“Yes,” groaned the poor youth, with a gesture of impatience. “The body must live too, and life cannot be sustained so long upon unvaried food.”

“Listen, my son!” said the patient saint at his head—“listen, and you shall hear what I accomplished on that single loaf of bread. I travelled on with my little bundle on my shoulder, containing the home-spun suit I was to wear when I arrived at school, and my loaf of bread. I travelled on till my clothes were all worn out, and my shoes full of holes, and my feet were so sore and swollen that I was afraid to pull off my shoes, for fear I should not be able to get them on again. So I waded across all the brooks and mountain streams with my clothes on, until, at last, one afternoon, when high up in the mountains, my strength gave out, and I laid me down in the howling wilderness, thinking I must die. The weather was very cold, and my clothes, all wet from crossing the streams, were freezing, and the dreaded sleepiness was coming over me, when a good widow woman, who lived with her children on the mountains, and was out gathering wood, accidentally found me. She took me up in her arms, and carried me to her hut, and laid me on her bed, where I slept all night. In the morning, when I opened my eyes, I saw her breaking the hot Indian-corn bread, and giving it to her children. I told her if she would give me some of her corn bread, I would divide my loaf of white bread with her and her children. She eagerly accepted the offer, for such a luxury as white bread had been long unknown to them, and that was my first speculation! While they ravenously devoured my loaf, I feasted upon her rich hot bread. My soul overflowed with delight as I witnessed their intense enjoyment of the meal I had been thus instrumental in bringing them, and I felt as if the Lord had thus enabled me to fully repay them for their kindness. I rose to depart, and the good woman, filling my bundle with a large piece of her hot bread, sent me, with her blessing, on my way rejoicing. Thus, you see, my dear son, how, through the spiritual strength which faith imparts, and which you so much need, I was enabled to cross the Alleghany mountains alone, at ten years of age, with nothing but my loaf of white bread, and without so much as a bit of cheese, or a cent in my pocket, and attained to the great goal of my ambition, the school; and from whence, by the aid of selling an occasional button from my jacket, I have been able to rise to my present position as professor and patron of struggling genius.”[2]

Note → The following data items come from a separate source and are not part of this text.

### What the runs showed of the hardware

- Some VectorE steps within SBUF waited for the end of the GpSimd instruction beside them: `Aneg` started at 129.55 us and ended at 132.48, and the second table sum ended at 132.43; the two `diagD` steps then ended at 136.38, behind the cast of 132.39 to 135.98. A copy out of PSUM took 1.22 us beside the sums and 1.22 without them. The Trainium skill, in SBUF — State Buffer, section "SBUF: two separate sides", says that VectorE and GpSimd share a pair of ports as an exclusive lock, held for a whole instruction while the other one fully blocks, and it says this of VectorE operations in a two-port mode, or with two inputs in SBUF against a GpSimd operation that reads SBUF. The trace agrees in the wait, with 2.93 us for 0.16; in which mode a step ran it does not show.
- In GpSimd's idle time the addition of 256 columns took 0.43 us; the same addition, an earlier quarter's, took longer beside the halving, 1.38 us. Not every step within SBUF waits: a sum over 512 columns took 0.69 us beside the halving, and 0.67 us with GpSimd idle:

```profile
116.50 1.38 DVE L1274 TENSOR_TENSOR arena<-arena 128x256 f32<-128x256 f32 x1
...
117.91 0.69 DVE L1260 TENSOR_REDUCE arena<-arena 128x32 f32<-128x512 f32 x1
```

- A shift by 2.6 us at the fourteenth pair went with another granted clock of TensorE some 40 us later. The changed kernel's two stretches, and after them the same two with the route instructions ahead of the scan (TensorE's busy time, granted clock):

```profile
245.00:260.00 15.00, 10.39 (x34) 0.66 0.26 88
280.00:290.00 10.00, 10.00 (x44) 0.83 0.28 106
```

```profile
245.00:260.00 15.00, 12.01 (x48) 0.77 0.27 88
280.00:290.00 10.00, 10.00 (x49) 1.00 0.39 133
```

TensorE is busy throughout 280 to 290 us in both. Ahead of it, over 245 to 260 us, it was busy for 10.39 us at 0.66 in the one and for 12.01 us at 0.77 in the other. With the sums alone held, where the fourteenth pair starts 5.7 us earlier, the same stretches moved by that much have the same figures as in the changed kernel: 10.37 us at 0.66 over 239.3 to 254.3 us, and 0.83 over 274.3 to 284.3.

[2] Incredible as it may seem, we pledge our personal veracity that this bald and silly narration, which appears to be merely a foolish burlesque, is a bona fide, et literatim, et punctuatim, transcript, as close as it is possible for memory to furnish, of stories that were, at least as often as five days out of the seven, related at the dinner-table at which Boanerges presided, to long double lines of gaping women, who, obedient to the irresistible spell he bore, had followed up this maudlin Proteus of Professors, as disciples of water-cure, through his latest metamorphoses, into physician of such an establishment in Boston. It was thus he exhorted them to faith, and encouraged his backsliders.

“Ah!” said the young man, “words, words! Give me to eat—I am starving!” and his head sank back once more.

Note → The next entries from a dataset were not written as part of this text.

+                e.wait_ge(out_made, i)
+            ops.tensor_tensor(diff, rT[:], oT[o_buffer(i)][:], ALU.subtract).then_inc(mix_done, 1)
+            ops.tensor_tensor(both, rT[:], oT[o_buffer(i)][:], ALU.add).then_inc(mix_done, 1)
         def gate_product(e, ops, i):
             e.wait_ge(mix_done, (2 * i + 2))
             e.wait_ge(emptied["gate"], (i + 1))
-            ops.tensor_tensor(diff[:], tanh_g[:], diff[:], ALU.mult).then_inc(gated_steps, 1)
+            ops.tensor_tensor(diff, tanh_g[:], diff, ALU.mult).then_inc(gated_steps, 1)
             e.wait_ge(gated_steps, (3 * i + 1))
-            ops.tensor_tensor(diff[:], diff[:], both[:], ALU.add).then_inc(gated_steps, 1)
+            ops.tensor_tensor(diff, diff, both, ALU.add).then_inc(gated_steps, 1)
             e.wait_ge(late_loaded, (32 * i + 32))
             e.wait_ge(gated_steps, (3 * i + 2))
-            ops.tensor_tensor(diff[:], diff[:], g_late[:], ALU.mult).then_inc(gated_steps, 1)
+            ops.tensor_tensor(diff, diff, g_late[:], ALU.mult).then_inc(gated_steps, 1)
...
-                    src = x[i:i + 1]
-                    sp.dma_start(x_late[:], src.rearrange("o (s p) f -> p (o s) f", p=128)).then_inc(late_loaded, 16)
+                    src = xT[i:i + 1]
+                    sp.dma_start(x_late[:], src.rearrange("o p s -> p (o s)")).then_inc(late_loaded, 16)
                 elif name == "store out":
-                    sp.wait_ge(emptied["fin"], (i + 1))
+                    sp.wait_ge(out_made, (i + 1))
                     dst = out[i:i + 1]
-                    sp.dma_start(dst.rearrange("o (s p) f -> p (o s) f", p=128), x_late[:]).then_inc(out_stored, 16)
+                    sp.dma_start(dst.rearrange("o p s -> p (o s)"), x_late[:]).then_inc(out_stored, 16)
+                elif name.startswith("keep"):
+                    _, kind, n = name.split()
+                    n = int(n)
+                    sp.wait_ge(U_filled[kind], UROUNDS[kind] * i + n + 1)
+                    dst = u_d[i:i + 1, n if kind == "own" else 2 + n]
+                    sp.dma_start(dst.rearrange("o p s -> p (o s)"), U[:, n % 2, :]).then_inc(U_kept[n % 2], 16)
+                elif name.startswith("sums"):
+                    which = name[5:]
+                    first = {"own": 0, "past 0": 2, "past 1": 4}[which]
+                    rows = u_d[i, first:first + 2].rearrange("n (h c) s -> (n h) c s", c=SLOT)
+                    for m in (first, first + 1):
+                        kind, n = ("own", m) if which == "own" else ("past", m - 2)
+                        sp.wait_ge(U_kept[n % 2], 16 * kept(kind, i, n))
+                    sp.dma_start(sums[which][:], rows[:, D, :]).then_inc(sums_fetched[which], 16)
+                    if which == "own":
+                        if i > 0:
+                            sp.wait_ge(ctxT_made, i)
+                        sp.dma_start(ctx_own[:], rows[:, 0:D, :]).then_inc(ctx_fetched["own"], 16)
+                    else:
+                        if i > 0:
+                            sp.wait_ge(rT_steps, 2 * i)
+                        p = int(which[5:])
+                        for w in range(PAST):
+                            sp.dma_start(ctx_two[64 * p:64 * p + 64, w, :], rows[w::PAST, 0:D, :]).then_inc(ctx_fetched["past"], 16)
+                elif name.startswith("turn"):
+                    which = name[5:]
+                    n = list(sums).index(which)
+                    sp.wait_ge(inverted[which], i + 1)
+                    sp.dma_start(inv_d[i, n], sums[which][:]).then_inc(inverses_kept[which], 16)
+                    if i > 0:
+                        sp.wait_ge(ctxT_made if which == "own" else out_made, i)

The Professor again deluged him with water, and, profoundly surprised and alarmed that the honeyed eloquence of his sagacious narrative had proved unavailing in convincing his victim that he could and ought to live upon faith, came to the desperate resolution of being guilty of the extravagance, for once, of a small bowl of soup to resuscitate his victim, and depositing his head upon some books, though the pillow was equally convenient, he hurried off to the nearest eating-house, with his hands upon his pockets, which were overflowing with gold, as he was then in the meridian height of his prosperity.

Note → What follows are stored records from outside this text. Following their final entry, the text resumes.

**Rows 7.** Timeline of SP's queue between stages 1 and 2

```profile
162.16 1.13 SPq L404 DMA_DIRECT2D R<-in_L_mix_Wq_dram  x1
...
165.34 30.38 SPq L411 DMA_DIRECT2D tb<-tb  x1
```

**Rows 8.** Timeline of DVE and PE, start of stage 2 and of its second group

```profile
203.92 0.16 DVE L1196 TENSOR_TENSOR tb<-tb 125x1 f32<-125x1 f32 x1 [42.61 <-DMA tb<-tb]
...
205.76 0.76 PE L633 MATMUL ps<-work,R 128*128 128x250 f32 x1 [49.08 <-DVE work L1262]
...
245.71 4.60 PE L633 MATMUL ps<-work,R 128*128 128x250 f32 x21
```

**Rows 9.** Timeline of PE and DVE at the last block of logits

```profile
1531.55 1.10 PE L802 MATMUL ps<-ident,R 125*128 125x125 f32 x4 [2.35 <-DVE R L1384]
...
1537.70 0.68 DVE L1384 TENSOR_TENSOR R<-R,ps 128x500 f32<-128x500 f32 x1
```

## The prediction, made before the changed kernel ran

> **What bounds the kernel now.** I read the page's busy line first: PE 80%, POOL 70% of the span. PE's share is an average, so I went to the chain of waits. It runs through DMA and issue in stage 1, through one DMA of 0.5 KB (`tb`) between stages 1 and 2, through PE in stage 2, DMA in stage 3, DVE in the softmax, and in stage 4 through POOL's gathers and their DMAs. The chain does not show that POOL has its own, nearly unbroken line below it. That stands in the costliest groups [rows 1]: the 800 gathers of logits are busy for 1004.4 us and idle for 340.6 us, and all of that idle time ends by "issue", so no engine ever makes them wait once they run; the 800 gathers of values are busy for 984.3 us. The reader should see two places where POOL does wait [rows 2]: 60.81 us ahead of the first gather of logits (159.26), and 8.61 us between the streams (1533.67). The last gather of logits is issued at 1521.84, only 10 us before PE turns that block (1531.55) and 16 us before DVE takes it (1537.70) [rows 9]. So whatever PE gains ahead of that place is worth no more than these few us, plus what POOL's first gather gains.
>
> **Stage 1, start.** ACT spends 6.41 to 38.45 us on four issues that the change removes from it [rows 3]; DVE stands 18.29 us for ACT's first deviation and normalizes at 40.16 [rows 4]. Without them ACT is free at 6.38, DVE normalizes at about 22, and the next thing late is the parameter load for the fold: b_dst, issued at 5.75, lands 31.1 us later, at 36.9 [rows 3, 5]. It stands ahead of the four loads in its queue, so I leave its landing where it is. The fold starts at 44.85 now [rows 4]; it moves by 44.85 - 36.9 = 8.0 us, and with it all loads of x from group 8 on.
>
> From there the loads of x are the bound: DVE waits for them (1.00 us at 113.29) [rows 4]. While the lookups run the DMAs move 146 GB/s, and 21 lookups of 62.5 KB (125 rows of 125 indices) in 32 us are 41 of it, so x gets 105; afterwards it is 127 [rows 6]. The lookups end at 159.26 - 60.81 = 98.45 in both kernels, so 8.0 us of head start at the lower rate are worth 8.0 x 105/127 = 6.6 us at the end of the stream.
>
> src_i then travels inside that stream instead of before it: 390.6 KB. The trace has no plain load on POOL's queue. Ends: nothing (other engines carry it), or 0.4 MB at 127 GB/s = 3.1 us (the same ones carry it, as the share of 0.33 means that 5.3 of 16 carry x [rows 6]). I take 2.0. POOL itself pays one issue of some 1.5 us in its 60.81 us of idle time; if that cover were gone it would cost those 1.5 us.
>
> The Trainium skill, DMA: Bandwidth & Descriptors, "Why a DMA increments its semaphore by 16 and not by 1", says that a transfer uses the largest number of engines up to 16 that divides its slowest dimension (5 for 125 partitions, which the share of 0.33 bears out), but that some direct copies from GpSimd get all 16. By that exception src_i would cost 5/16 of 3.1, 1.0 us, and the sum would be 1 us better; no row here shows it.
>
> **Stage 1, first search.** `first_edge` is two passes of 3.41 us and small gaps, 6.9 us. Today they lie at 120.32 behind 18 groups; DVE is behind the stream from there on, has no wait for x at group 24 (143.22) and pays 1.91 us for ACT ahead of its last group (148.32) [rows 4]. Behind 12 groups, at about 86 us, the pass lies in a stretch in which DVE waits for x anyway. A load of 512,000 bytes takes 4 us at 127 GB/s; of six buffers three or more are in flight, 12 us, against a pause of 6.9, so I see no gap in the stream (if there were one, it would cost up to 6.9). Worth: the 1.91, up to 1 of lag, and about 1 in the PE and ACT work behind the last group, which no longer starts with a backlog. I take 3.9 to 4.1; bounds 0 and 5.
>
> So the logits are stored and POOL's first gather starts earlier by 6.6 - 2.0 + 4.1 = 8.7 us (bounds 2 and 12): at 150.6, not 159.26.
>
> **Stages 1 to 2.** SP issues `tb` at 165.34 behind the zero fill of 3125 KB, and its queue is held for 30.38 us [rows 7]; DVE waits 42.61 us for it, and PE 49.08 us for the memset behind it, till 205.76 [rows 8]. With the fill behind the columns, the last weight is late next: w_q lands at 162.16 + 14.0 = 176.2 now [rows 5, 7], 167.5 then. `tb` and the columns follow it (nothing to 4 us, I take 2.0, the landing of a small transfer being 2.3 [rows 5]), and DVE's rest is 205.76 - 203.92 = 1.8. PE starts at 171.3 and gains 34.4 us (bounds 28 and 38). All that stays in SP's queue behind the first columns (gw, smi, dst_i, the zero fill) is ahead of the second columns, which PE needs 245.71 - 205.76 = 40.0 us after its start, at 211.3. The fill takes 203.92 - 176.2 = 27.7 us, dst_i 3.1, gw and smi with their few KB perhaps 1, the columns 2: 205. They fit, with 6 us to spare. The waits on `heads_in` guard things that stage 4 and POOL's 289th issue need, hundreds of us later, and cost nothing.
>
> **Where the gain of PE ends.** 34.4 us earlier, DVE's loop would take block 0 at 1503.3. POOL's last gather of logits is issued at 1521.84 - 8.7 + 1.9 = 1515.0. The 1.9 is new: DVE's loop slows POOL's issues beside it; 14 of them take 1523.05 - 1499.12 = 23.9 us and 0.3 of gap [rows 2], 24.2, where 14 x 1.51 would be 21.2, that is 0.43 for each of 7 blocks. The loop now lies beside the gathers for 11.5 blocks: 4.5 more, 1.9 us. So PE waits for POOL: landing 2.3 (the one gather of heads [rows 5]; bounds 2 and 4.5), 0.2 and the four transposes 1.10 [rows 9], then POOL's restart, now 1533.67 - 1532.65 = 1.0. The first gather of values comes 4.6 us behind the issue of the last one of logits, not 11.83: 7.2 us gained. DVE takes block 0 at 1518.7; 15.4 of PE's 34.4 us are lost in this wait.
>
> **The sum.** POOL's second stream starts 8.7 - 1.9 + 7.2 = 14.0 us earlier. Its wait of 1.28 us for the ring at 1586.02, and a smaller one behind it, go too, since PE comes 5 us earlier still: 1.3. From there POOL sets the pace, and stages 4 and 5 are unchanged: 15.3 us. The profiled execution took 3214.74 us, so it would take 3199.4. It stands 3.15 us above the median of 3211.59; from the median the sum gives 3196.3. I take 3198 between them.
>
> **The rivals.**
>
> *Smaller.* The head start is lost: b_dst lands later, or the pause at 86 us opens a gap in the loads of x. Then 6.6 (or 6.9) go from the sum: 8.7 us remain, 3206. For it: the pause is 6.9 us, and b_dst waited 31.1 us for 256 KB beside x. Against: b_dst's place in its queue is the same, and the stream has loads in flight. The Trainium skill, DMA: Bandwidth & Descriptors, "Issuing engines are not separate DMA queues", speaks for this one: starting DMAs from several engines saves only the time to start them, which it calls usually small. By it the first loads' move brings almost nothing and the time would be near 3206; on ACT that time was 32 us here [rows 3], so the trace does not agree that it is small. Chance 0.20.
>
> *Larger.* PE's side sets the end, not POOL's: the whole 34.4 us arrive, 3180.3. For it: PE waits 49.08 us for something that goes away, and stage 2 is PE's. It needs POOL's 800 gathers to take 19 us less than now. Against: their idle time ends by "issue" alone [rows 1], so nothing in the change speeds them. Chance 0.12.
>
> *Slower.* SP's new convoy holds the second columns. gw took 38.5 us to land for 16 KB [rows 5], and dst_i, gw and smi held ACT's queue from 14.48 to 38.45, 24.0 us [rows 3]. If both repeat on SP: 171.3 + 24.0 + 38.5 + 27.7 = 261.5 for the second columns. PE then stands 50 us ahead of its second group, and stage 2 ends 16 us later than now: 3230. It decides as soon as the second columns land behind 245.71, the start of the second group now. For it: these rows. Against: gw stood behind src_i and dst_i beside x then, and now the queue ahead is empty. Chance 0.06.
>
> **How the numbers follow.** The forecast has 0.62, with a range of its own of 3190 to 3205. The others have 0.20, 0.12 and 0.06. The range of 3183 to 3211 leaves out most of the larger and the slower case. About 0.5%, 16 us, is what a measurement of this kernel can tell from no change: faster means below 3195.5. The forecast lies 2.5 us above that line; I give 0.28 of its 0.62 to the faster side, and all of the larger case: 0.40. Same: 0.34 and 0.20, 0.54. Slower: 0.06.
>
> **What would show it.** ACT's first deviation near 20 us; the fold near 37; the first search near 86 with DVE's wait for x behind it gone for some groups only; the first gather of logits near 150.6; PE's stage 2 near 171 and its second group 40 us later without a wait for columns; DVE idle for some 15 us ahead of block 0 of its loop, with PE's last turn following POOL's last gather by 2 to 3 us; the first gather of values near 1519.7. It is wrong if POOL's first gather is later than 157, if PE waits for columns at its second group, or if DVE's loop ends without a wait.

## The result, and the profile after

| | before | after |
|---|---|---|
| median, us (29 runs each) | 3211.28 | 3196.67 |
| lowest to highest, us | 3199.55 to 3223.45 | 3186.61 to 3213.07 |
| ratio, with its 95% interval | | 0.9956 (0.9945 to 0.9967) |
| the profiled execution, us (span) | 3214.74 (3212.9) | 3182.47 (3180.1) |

The sequel to this particular story is a short one. The young man revived with the change of a single nutritious meal, and with it returned the courage of even the trodden worm; for he now stoutly told the Spiritual Professor that, unless he furnished him with ample means to support life, he would not touch an another figure of the immense and complicated calculations on which he had been so long engaged.

The Professor, of course, resisted to the last, and quoted the correspondences upon him, with desperate fluency. But when the young man coolly seized the manuscript on the table before him, and held it over the flickering flame of the miserable dip candle, which had now been of necessity lighted, the Professor sprang forward to arrest his hand, shrieking—

“I will! I will! for God’s sake, stop!—how much do you want?”

“Five dollars a week!” was the cold response, as the flame caught the edges of the paper.